What are the possible statuses?

The set of all possible status values is pretty large. In practice we will only ever see a subset.

This is the general flow of how status values get from docker to the container service:

Read the status from docker. See How do we get this information? for more.
Throw a container event onto the event bus.
Catch the container event.
Create a container history item from the event. This involves mapping some of the status values into a friendlier set (see below). All other status values are recorded as-is from docker.
Save the container history item.

To know what all the possible status values are, let us first consult docker’s API documentation what values they could return to us when we ask. The statuses below come from the swagger.yaml API documentation in the most recent docker master branch commit as of this writing, moby/moby:cc7cda1.

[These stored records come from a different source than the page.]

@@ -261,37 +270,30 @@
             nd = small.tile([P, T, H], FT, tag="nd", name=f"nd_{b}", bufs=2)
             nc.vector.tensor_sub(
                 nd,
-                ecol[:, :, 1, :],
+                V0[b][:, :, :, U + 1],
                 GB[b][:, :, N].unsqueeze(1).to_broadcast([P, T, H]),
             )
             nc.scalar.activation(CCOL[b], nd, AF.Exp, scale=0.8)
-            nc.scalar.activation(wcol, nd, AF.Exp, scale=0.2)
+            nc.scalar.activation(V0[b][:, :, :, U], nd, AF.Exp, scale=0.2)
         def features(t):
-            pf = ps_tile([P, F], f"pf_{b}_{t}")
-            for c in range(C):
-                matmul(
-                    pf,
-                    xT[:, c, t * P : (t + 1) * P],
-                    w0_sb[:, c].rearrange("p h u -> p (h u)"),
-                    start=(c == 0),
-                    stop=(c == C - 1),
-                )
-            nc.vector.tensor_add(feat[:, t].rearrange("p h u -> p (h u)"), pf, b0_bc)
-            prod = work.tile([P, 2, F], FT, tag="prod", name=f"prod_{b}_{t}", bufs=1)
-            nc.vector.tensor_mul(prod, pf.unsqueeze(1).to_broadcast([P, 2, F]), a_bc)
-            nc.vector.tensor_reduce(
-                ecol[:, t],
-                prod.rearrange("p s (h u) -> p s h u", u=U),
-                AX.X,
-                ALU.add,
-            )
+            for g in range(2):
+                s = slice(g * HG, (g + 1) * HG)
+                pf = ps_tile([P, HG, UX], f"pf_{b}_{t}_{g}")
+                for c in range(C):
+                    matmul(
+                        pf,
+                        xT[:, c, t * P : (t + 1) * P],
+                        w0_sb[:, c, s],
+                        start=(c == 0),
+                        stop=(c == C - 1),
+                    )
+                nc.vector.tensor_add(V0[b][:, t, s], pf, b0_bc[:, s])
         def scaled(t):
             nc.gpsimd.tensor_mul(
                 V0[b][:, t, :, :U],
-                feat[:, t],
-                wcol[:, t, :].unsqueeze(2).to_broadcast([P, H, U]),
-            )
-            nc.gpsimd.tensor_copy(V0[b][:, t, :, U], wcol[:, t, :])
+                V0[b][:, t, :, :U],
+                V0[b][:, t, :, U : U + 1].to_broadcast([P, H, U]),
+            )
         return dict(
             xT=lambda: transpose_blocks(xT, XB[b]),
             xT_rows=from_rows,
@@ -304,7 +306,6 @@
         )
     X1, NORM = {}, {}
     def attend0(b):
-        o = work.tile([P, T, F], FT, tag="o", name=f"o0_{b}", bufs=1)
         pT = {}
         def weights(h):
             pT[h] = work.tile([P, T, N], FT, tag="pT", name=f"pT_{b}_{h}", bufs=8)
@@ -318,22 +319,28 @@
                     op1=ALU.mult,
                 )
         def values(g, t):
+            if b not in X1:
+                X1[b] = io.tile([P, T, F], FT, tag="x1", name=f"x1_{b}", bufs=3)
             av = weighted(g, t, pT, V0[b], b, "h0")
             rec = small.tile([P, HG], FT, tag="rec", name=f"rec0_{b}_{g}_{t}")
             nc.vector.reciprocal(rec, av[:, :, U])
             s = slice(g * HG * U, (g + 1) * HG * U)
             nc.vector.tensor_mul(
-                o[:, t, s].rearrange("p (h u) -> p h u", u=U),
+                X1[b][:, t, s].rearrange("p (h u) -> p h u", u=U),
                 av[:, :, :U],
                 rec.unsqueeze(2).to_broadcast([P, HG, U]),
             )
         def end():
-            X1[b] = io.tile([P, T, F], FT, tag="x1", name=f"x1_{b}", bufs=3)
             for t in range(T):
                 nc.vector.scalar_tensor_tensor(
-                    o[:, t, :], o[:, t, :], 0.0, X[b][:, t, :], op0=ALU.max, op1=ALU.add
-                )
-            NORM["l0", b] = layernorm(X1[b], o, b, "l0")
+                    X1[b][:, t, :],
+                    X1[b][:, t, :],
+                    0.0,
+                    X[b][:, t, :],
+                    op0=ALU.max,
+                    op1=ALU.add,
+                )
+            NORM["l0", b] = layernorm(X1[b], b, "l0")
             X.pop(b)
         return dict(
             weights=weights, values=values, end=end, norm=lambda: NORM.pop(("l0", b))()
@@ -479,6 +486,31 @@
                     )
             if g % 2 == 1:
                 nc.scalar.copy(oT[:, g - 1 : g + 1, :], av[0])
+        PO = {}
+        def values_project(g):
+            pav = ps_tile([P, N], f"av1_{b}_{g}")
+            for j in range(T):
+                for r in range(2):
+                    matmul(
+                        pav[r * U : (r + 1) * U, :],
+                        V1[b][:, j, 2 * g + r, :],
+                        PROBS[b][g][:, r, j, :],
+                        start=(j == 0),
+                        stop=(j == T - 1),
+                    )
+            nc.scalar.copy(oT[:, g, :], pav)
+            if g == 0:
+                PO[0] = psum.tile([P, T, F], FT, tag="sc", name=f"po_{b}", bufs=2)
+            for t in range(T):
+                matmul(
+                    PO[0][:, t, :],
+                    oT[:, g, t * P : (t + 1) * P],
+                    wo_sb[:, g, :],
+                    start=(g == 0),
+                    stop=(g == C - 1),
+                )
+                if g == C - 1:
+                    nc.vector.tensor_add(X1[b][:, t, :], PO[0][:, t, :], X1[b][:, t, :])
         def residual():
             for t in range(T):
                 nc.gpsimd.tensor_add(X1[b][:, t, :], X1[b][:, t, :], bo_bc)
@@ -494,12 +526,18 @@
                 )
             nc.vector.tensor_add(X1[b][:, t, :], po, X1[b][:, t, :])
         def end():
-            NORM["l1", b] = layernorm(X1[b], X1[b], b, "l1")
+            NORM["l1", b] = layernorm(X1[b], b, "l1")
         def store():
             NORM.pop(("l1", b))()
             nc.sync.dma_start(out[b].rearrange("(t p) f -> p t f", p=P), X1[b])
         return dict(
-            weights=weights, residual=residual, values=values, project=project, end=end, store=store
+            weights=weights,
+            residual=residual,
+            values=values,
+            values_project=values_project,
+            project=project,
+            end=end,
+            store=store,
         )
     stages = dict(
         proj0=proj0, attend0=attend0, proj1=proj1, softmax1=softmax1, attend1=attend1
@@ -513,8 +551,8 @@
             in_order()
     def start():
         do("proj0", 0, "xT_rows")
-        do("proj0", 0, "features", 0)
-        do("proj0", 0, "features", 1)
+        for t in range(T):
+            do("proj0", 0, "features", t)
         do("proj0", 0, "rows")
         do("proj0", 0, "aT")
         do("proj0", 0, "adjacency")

When we get the status of a service, we actually make a call to get the “task” that is run by the swarm master to satisfy the service spec. Currently the only kind of task that is supported is a container task, so this task object is effectively the container. The status values are defined as an enum called TaskState (see swagger.yaml line 2845):

CODE

new, allocated, pending, assigned, accepted, preparing, ready, starting, running, complete, shutdown, failed, rejected, remove, orphaned

The docker events API can report these status values for container events (see swagger.yaml line 7051):

CODE

attach, commit, copy, create, destroy, detach, die, exec_create, exec_detach, exec_start, exec_die, export, health_status, kill, oom, pause, rename, resize, restart, start, stop, top, unpause, and update

As of steps 1, 2, and 3 above, the status values of container events are drawn from this set. (As a corollary, if any custom event code handles these container events, they will be dealing with these “raw” unmapped status values.) Upon catching the event and creating the container history item, some of those status values are mapped to a friendlier set. The mapping is in this table below.

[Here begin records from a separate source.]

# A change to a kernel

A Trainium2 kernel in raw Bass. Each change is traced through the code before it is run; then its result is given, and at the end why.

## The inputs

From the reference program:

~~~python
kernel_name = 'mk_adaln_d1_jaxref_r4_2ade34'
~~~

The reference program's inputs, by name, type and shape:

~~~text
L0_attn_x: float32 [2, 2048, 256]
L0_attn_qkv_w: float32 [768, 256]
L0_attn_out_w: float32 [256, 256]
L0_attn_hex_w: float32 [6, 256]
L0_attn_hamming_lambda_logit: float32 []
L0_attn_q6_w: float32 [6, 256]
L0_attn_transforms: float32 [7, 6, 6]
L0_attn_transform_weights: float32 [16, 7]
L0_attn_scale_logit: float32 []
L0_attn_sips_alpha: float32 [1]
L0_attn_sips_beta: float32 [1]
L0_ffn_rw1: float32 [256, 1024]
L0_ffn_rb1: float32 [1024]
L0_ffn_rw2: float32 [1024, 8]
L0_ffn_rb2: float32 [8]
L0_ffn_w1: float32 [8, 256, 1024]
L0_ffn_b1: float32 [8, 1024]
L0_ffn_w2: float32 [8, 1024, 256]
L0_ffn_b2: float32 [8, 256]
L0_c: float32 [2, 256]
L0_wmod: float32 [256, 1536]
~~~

Docker status	Container service status
complete	Complete
created	Created
rejected	Failed
failed	Failed
start	Running
started	Running
running	Running
kill	Killed
oom	Killed (Out of Memory)
starting	Starting

One more note about the possible status values. When we see the status values kill, die, or oom on a container, or complete, shutdown, failed, or rejected on a service, the container service code considers this event to indicate that the container is finished. It proceeds with “finalization”.

During finalization the container service does things like store the container logs and upload the output files. But it also sets the final status to Complete or Failed depending on the value of the exitCode. If exitCode is zero or null, the container is considered to be a success and the status is Complete; otherwise it is a failure and the status is Failed.

Final set of possible statuses

These are all the possible values of status in container history and on the container objects. It is the set of container service statuses, plus the set of service statuses, plus the set of container event statuses, minus the raw statuses we map to container service names.

CODE

Created, Running, Complete, Failed, Killed, Killed (Out of Memory), Starting, attach, commit, copy, create, destroy, detach, die, exec_create, exec_detach, exec_start, exec_die, export, health_status, pause, rename, resize, restart, stop, top, unpause, update, new, allocated, pending, assigned, accepted, preparing, ready, shutdown, remove, orphaned

In practice, this is the subset you will see most often.

CODE

Created, Running, Complete, Failed, die

The first four are the main life cycle of a container. The die event is very common, but it stored as-is from docker. Why don’t we translate it into one of the friendlier container service states? The reason is that, until we finalize the container, we have not checked the exitCode; thus we do not know if the die event corresponds to a success or a failure.